Results for the inhomogeneous Hawkes model

Once again, I fit the estimator to selected times series from within the Youtube data set, withholding for the moment concrete hypotheses, and I reporti the estimates.

My limits in this section are sharper. My algorithm is far more computationally intensive, and my code far less highly optimized, than pyhawkes. I will thus, in an exploratory mode, fit parameters to small subsets to validate that this idea in fact gets us somewhere, and see what further directions are supported for this kind of analysis.

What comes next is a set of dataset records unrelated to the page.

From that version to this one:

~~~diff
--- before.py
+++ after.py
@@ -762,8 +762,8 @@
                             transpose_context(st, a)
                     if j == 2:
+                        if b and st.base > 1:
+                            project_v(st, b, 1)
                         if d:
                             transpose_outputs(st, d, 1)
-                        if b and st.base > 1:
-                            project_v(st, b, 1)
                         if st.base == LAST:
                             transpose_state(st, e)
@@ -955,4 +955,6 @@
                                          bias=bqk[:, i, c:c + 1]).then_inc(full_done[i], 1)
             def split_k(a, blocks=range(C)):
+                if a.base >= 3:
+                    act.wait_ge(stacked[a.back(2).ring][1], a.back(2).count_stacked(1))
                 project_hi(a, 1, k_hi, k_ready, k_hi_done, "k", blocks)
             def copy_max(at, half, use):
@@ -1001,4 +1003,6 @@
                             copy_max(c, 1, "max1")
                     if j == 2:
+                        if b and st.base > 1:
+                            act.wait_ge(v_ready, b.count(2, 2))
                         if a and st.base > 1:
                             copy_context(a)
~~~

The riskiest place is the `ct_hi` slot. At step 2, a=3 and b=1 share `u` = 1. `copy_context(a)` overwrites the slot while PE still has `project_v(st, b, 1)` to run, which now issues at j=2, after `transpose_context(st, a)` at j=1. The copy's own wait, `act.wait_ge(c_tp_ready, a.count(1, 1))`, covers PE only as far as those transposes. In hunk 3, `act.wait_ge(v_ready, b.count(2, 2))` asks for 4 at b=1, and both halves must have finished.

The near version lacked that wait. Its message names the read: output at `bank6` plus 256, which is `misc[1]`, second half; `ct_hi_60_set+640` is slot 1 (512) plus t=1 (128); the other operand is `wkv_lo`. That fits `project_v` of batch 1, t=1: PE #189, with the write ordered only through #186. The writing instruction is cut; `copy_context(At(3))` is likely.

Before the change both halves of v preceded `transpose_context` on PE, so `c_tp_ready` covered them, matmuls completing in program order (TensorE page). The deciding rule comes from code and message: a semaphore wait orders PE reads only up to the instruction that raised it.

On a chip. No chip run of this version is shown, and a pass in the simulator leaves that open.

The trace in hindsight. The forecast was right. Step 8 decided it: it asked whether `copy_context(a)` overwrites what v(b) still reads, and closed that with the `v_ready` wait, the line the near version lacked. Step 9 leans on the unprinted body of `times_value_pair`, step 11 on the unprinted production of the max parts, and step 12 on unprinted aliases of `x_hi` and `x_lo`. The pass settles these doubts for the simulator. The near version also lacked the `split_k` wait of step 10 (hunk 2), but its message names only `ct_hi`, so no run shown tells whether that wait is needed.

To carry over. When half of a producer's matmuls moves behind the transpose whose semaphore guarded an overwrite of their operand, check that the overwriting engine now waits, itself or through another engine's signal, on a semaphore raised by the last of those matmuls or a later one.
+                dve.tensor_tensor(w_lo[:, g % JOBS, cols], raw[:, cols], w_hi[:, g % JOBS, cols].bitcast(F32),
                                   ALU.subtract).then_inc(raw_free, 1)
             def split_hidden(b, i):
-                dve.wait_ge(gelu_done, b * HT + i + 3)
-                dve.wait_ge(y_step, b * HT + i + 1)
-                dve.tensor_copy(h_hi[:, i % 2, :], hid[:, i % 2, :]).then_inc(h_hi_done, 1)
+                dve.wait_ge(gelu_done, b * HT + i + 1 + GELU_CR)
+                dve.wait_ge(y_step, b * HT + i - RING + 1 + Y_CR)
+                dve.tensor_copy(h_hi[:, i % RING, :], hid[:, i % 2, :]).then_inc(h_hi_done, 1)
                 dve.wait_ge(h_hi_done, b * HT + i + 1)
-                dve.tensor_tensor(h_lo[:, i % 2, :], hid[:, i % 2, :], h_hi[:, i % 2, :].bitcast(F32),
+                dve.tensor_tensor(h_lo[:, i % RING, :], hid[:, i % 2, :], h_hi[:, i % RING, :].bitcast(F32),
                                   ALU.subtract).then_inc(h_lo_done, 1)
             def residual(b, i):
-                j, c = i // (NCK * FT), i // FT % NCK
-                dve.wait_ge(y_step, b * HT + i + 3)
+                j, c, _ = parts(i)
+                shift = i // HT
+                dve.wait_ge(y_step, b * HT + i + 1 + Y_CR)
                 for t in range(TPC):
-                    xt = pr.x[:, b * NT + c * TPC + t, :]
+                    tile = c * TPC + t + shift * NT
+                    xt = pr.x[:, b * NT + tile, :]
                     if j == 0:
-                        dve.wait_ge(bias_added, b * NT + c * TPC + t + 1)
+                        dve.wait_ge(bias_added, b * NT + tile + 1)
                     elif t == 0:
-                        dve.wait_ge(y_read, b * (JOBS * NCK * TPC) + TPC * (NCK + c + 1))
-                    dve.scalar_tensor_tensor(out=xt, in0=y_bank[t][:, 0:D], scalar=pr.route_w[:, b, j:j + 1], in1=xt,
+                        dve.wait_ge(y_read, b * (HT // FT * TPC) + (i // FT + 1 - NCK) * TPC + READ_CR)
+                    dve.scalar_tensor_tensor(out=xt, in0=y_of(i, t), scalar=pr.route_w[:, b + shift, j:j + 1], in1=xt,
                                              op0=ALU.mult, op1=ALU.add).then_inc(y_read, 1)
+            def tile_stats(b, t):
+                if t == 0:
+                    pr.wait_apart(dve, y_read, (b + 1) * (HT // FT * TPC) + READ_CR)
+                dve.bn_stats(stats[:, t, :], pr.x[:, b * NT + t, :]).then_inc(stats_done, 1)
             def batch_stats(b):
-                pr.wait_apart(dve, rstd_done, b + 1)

Single time series detailed analysis

Turning to specific examples, I recall the time series id '-2IXE5DcWzg', Valentin Elizalde, Volvere a amar. The question I posed at the start was whether his biographer's hypothesized milestone was the cause of the spike in the data. Did this singer get more views on Youtube because of Billboard magazine listing him, or did Billboard magazine list him because of his surging popularity? Until this moment we've had no tools that could even hint at the answer to this kind of question.

I fit the inhomogeneous estimator to the data. Using AICc, I select the fit with penalty \(\pi=0.466\), corresponding to \(\hat{mu}=5.59,\, \hat{eta}=0.963,\, \hat{kappa} = 0.186\).

Exemplary time series

View-rate estimate \(\hat{\lambda}_{\mathrm simple}(t)\), for time series Valentin Elizalde, Volvere a amar

Graphing the estimated background intensity, I find that the model does estimate an increased intensity at around the start of that surge in interest. However, the date it suggests is 2007-02-21, substantially before the Billboard on listing 2007-03-3. This model suggests we need to look elsewhere to find an exogenous trigger. At the same time, it suggests that the singer was highly viral, with an endogenous

Aggregate analysis

Turning to bulk analysis, I try to fit as many models as possible.

The price of my improvements in the estimator is a high computational burden. Running the software estimator through the random list of time series, I find that I have only estimated parameters for constructs 913 models before.

I give summaries of these here. This is purely informational. I do need to know more about the sampling distribution of the estimator estimates in order to draw strong conclusions about population properties, even before I consider how to address the various other difficulties with the data.

Branching ratio estimates

Branching ratio estimates for the inhomogeneous estimator

Time scale estimates

Kernel delay estimates for the inhomogeneous estimator. I show the median here for consistence with analysis of the homogeneous estimator.

Despite the significant of the differences considering background rate makes on selected time series, over the ensemble my innovations turn out to make little different to the sampling distribution of randomly chosen series from the data. What is happening here?

We have a couple of possibilities. Firstly, that the problematic "lead balloon", and "spiky" time series I have chosen to test the estimator are not significant considered on the scale of the population. Or we might be missing other significant types of inhomogeneity, such as slowly varying fluctuations. It could be that the this random sampling is not representative of the population qualities.

Certainly, there is more to do.

We might consider constraining our search space, by hypothesizing that the influence kernel of these videos has universal decay time, so that we could exploit the huge amount of data available; Once we are only estimating the background rate and branching ratio but not all the other parameters anew for each individual time series we can exploit the data more effectively.

The most logical next step, however, would be to set the estimator running on a database of the most problematic sets of time series in the database, and then, while the computing cluster is humming away, get out a pencil and derive a new goodness-of-fit test for the model.